Панченко ласково засмеялся. А главреду не до смеха, ведь он проговорился: он действительно доверял Панченко.
Панченко прибрал со стола начальника рукопись, неспешно поклонился седой головой, вышел. Начальник смотрел ему вслед с интересом и ужасом.
Вечером того же дня Панченко сидел в кабинете, глядел в чужую рукопись внимательно, как в ноты, красным карандашом вычеркивал ненужные слова. В дверь постучали.
– Войдите, – отцепил он взгляд от рукописи.

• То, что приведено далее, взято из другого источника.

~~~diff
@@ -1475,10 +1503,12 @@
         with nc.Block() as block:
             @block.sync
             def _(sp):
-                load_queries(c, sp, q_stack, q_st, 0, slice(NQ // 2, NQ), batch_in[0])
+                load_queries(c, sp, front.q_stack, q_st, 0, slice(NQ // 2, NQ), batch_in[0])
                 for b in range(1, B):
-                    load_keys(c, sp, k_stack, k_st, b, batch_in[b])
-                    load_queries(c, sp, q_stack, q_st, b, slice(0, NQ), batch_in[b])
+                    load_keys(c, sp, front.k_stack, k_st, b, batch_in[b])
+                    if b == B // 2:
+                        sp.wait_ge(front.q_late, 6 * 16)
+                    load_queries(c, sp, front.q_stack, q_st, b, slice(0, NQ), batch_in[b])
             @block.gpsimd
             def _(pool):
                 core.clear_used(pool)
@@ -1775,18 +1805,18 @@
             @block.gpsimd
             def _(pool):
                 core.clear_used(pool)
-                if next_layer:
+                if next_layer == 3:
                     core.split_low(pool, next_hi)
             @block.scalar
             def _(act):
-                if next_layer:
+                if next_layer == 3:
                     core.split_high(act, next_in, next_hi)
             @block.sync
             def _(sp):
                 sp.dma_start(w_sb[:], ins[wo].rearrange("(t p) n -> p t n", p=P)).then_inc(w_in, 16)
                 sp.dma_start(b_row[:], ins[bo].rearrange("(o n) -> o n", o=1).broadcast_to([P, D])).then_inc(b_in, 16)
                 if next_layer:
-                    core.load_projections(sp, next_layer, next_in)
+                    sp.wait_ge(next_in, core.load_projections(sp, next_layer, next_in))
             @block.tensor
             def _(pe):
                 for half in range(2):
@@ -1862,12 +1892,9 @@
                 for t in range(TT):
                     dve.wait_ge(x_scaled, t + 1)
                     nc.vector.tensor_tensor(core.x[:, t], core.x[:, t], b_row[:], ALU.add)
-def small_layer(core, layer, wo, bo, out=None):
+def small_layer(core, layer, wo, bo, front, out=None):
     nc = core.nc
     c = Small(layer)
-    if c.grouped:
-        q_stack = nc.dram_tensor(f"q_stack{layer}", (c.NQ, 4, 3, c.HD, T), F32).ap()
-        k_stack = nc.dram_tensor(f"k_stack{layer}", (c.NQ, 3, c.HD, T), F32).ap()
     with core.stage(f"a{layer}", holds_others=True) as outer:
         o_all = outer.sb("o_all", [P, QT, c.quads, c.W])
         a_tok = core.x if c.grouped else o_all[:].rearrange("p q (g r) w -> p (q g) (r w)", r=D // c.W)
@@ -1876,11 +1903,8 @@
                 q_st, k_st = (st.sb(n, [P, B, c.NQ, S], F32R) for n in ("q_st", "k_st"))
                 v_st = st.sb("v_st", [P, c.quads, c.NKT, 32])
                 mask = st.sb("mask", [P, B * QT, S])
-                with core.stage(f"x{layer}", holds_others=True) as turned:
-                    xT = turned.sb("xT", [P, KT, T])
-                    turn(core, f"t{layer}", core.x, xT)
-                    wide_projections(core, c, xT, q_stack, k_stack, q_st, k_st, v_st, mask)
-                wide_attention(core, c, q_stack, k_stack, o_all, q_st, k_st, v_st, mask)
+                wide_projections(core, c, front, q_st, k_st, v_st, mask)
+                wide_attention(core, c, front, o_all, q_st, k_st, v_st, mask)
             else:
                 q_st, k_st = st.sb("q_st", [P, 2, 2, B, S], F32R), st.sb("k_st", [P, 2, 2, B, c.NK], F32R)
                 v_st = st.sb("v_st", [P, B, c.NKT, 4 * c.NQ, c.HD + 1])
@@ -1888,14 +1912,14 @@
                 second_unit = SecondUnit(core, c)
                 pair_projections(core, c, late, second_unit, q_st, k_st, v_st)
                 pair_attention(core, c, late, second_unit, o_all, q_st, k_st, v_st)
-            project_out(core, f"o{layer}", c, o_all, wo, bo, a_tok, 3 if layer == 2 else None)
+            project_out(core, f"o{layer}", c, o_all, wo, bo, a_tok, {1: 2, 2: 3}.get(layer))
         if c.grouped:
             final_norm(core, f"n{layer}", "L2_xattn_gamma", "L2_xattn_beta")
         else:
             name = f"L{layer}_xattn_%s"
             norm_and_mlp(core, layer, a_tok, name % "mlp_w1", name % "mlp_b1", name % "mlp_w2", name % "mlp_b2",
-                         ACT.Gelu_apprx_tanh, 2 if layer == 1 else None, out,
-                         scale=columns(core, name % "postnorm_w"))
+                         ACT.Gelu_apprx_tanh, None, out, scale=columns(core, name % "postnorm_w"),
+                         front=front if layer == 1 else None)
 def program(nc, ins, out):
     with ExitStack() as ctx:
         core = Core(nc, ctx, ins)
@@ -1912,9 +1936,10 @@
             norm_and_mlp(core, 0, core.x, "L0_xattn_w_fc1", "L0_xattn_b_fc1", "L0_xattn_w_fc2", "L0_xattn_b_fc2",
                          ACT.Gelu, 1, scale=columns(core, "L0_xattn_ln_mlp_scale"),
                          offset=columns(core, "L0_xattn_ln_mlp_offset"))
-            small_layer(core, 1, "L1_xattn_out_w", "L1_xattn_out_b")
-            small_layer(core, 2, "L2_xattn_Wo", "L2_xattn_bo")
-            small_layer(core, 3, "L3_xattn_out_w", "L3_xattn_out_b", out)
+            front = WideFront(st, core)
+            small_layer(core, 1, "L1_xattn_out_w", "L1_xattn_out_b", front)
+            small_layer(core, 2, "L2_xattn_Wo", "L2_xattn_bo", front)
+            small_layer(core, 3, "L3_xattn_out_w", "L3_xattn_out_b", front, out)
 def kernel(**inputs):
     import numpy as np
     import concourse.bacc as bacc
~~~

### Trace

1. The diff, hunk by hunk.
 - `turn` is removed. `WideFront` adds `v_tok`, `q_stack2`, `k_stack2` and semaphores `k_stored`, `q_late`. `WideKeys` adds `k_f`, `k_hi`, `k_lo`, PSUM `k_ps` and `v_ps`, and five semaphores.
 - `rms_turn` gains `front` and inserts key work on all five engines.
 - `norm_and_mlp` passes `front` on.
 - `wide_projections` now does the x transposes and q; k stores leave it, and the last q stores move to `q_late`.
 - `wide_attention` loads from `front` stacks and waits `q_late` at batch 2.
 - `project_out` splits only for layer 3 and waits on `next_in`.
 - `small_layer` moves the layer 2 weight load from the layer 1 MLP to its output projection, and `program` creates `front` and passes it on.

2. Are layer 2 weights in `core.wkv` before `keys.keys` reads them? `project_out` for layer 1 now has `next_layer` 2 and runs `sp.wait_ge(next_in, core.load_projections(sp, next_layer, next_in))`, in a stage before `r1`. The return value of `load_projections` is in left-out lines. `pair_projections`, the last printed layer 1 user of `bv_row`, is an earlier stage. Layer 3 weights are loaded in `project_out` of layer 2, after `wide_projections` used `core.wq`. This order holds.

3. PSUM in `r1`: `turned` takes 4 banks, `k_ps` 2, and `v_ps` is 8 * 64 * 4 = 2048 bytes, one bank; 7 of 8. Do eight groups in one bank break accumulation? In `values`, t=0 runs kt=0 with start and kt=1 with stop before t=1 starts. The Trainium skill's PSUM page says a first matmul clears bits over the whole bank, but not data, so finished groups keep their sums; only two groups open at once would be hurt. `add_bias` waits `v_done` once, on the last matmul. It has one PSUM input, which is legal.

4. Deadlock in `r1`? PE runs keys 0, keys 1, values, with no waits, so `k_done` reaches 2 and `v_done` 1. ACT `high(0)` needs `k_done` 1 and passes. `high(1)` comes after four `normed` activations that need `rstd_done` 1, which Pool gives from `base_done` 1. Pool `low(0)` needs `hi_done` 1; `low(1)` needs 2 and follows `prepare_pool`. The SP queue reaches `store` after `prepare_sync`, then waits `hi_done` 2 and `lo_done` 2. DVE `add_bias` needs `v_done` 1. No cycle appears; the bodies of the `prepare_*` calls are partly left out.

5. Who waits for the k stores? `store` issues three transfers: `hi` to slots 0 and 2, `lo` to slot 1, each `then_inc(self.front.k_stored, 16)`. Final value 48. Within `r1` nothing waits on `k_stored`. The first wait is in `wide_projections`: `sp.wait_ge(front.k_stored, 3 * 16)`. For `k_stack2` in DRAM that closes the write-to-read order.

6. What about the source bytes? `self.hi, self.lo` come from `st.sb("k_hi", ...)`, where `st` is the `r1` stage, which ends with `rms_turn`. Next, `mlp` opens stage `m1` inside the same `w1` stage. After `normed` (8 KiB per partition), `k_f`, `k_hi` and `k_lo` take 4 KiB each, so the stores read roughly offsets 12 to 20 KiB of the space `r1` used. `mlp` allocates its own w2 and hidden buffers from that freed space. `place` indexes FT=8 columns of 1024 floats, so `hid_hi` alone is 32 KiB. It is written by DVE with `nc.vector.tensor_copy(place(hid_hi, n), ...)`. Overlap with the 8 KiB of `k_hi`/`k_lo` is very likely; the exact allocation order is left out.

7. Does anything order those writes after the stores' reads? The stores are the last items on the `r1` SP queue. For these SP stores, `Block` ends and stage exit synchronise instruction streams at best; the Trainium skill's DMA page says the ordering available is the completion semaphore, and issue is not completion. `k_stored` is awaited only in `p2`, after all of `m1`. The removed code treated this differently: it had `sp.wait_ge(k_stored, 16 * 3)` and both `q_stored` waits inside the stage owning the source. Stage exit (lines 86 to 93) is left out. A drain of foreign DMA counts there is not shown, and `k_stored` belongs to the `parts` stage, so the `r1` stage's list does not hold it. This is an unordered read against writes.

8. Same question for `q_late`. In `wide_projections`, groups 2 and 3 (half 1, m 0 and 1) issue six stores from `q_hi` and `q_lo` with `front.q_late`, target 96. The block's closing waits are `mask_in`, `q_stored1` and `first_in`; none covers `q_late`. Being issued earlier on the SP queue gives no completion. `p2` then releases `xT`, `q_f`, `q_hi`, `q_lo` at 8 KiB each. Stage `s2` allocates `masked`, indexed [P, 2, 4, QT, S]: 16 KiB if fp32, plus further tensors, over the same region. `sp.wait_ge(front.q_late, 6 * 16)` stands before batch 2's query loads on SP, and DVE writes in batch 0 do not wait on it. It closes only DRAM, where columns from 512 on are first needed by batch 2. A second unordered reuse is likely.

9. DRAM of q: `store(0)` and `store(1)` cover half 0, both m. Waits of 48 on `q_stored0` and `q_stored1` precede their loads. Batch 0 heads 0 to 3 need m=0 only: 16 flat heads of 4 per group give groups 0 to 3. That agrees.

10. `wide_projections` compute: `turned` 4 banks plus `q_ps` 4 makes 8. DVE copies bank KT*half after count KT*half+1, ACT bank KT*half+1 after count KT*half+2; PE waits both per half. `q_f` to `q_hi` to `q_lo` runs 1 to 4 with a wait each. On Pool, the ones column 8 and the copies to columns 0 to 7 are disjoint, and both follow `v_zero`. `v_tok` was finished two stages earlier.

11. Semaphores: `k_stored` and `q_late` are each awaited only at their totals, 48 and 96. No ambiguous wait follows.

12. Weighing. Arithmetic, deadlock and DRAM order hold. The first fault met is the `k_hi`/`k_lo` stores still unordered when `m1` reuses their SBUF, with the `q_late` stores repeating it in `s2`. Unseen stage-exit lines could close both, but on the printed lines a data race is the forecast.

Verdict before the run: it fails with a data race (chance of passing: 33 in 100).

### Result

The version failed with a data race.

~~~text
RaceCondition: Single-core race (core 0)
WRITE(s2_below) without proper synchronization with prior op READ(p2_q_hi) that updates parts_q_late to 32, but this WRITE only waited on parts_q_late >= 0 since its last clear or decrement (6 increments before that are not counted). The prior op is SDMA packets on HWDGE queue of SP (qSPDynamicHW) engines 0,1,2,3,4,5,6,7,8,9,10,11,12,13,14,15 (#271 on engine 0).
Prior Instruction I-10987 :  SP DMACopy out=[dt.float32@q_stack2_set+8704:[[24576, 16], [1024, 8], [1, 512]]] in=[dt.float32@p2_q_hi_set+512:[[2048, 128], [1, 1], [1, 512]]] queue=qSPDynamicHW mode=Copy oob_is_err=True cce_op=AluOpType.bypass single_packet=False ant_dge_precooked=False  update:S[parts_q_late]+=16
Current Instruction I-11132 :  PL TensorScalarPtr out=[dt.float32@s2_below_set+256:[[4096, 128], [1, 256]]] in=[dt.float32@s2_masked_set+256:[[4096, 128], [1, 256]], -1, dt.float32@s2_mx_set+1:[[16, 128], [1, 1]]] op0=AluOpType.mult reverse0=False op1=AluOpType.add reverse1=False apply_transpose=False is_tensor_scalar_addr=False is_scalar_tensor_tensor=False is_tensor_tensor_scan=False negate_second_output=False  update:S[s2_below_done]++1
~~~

Дверь отворилась, в кабинет вошла редактор отдела критики Варвара Алексеевна Посошкова. Положила поверх раскрытой рукописи перед начальником свое редзаключение. Панченко повел носом, как пес к брошенной кости. Варя уставилась на него с испугом, но испуг ее не сквозил страхом, так привычным для Панченко. Панченко понял, что с ним играют. Он сам в душе был игривым человеком, теперь же нахмурился. Варя взяла вдруг его руку, перевернула вверх ладонью. Панченко вздрогнул, но руку не отнял.
– Можно? – запоздало и кротко спросила Посошкова.
– Что за цыганщина в моем кабинете? – прошипел Панченко.
– Не бойтесь, Прохор Николаевич, меня не интересует ваше будущее. Точнее, я не покушаюсь на него. Я ищу другое. Мозоли. У мужчины должны быть мозоли.
– Мозоли дело наживное, – объяснил Панченко, – одну печку я перекладывал три раза.